Stored data:

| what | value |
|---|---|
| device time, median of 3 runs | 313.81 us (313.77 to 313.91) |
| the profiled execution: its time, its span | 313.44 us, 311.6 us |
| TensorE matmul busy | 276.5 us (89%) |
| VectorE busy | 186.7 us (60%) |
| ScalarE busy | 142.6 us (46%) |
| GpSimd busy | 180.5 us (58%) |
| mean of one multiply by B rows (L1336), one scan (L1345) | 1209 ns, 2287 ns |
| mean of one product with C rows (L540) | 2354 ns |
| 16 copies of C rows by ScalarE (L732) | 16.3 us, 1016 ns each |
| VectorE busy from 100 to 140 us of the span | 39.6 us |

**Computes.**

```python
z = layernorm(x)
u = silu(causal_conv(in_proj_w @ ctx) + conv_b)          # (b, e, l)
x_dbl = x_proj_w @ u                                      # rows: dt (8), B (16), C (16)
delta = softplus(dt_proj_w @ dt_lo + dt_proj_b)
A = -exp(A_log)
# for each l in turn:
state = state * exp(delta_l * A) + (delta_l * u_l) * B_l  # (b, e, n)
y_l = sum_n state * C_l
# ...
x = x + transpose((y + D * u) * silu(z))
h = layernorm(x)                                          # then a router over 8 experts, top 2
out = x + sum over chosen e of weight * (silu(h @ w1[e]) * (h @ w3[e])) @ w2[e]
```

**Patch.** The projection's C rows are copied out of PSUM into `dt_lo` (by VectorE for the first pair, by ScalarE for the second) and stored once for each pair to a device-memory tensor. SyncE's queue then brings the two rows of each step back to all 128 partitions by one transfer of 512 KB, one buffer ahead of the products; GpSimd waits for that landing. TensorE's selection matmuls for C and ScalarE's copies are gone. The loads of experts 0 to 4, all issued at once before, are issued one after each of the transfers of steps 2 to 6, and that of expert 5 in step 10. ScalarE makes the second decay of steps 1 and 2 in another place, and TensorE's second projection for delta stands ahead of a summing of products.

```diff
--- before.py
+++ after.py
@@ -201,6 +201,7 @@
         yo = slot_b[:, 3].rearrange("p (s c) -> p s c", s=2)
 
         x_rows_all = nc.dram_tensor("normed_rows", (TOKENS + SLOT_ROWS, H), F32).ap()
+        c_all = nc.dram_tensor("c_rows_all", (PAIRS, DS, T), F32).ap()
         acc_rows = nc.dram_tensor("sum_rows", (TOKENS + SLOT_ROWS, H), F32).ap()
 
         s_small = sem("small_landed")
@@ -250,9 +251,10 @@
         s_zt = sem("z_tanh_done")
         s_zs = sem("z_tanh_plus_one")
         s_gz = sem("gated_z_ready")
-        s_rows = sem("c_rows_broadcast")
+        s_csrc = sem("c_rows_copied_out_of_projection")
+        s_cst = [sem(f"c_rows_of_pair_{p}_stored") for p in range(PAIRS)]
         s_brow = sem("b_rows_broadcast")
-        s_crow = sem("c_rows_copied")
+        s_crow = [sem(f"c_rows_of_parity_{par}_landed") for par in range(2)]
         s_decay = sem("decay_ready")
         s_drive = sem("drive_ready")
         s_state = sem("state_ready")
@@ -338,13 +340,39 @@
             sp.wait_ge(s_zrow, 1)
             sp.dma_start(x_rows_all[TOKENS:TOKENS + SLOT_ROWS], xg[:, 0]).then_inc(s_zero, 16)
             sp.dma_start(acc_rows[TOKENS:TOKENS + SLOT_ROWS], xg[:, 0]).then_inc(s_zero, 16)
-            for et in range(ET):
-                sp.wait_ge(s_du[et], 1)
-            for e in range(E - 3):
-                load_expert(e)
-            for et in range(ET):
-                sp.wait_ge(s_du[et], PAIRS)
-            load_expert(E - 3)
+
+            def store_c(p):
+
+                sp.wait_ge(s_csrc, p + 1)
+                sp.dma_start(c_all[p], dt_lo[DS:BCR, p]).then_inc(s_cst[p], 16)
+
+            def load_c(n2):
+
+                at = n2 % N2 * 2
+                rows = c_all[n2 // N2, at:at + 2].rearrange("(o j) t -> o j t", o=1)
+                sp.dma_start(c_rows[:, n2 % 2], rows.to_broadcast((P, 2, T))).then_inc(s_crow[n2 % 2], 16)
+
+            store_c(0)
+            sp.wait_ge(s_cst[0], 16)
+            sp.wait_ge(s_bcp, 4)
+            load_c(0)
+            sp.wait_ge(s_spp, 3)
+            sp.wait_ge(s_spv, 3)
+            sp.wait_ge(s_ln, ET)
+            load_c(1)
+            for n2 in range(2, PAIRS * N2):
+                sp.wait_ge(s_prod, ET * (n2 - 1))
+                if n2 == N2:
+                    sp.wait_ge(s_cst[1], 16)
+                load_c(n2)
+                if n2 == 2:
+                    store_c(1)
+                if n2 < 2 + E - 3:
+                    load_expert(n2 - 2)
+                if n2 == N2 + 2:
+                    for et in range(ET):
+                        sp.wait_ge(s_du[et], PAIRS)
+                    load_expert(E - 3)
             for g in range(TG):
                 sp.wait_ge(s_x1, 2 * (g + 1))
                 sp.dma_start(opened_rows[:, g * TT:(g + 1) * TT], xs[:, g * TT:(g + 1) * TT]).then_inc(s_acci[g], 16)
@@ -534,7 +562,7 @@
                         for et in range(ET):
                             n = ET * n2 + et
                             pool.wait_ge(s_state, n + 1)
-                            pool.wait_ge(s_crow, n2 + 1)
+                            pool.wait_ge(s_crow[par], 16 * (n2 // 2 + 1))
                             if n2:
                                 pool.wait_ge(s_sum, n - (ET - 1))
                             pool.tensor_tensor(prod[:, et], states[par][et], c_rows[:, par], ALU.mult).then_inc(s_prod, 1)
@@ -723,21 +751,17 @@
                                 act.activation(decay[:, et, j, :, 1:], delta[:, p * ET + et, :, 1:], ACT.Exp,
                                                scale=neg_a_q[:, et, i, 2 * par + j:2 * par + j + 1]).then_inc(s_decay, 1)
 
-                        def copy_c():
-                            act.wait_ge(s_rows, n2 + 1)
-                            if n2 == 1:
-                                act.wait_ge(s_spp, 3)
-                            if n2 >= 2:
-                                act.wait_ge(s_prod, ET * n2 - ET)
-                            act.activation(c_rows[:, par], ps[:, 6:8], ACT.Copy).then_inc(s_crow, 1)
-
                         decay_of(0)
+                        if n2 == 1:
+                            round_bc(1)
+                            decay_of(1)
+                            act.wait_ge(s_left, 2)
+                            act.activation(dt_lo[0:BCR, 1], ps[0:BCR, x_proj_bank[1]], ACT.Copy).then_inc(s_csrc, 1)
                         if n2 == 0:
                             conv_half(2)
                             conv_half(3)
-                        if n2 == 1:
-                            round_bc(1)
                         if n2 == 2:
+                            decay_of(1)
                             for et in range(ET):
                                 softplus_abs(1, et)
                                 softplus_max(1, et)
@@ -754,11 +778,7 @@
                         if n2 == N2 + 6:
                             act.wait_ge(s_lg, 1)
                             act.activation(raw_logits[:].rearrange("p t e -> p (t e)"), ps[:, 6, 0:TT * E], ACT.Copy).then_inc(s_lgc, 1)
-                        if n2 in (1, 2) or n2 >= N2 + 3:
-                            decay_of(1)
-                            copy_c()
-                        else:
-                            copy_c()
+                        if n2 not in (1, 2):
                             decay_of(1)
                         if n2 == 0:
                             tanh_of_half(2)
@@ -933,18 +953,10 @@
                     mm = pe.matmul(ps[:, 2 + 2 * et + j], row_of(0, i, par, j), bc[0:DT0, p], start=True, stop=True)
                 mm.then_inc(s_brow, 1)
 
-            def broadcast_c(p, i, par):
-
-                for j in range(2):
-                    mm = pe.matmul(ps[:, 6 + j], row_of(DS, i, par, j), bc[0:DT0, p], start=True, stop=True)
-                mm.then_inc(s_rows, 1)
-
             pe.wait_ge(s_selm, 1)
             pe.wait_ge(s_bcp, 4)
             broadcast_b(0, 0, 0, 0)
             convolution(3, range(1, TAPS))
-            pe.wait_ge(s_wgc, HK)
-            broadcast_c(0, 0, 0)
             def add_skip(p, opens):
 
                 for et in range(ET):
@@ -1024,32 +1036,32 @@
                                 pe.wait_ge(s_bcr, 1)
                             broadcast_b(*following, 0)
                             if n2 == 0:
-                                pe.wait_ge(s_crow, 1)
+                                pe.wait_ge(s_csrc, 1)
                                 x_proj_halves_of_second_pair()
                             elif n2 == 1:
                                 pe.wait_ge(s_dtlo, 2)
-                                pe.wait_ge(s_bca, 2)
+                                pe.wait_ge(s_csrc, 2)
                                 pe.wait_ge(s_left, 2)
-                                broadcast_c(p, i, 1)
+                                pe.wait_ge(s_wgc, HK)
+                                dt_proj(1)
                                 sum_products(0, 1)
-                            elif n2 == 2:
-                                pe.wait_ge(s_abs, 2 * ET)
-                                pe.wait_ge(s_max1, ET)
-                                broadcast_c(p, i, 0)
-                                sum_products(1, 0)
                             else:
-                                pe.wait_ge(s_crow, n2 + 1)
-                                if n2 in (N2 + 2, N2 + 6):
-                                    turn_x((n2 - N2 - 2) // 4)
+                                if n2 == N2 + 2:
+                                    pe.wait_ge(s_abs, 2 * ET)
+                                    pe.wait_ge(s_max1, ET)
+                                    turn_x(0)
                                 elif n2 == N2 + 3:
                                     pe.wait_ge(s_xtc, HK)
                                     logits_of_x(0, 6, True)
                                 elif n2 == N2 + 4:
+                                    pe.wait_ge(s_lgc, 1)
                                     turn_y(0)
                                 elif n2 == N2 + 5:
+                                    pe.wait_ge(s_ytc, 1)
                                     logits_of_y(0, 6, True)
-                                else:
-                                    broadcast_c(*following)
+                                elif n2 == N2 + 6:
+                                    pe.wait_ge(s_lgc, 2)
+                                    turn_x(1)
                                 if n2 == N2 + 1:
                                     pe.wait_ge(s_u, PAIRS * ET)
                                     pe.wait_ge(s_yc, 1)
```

- About this exercise -
Your task is to restate, word for word, the lines from the beginning of the records to the line with "142.6 us (46%) |", inclusive.

- Answer to this task -
| what | value |
|---|---|
| device time, median of 3 runs | 313.81 us (313.77 to 313.91) |
| the profiled execution: its time, its span | 313.44 us, 311.6 us |
| TensorE matmul busy | 276.5 us (89%) |
| VectorE busy | 186.7 us (60%) |
| ScalarE busy | 142.6 us (46%) |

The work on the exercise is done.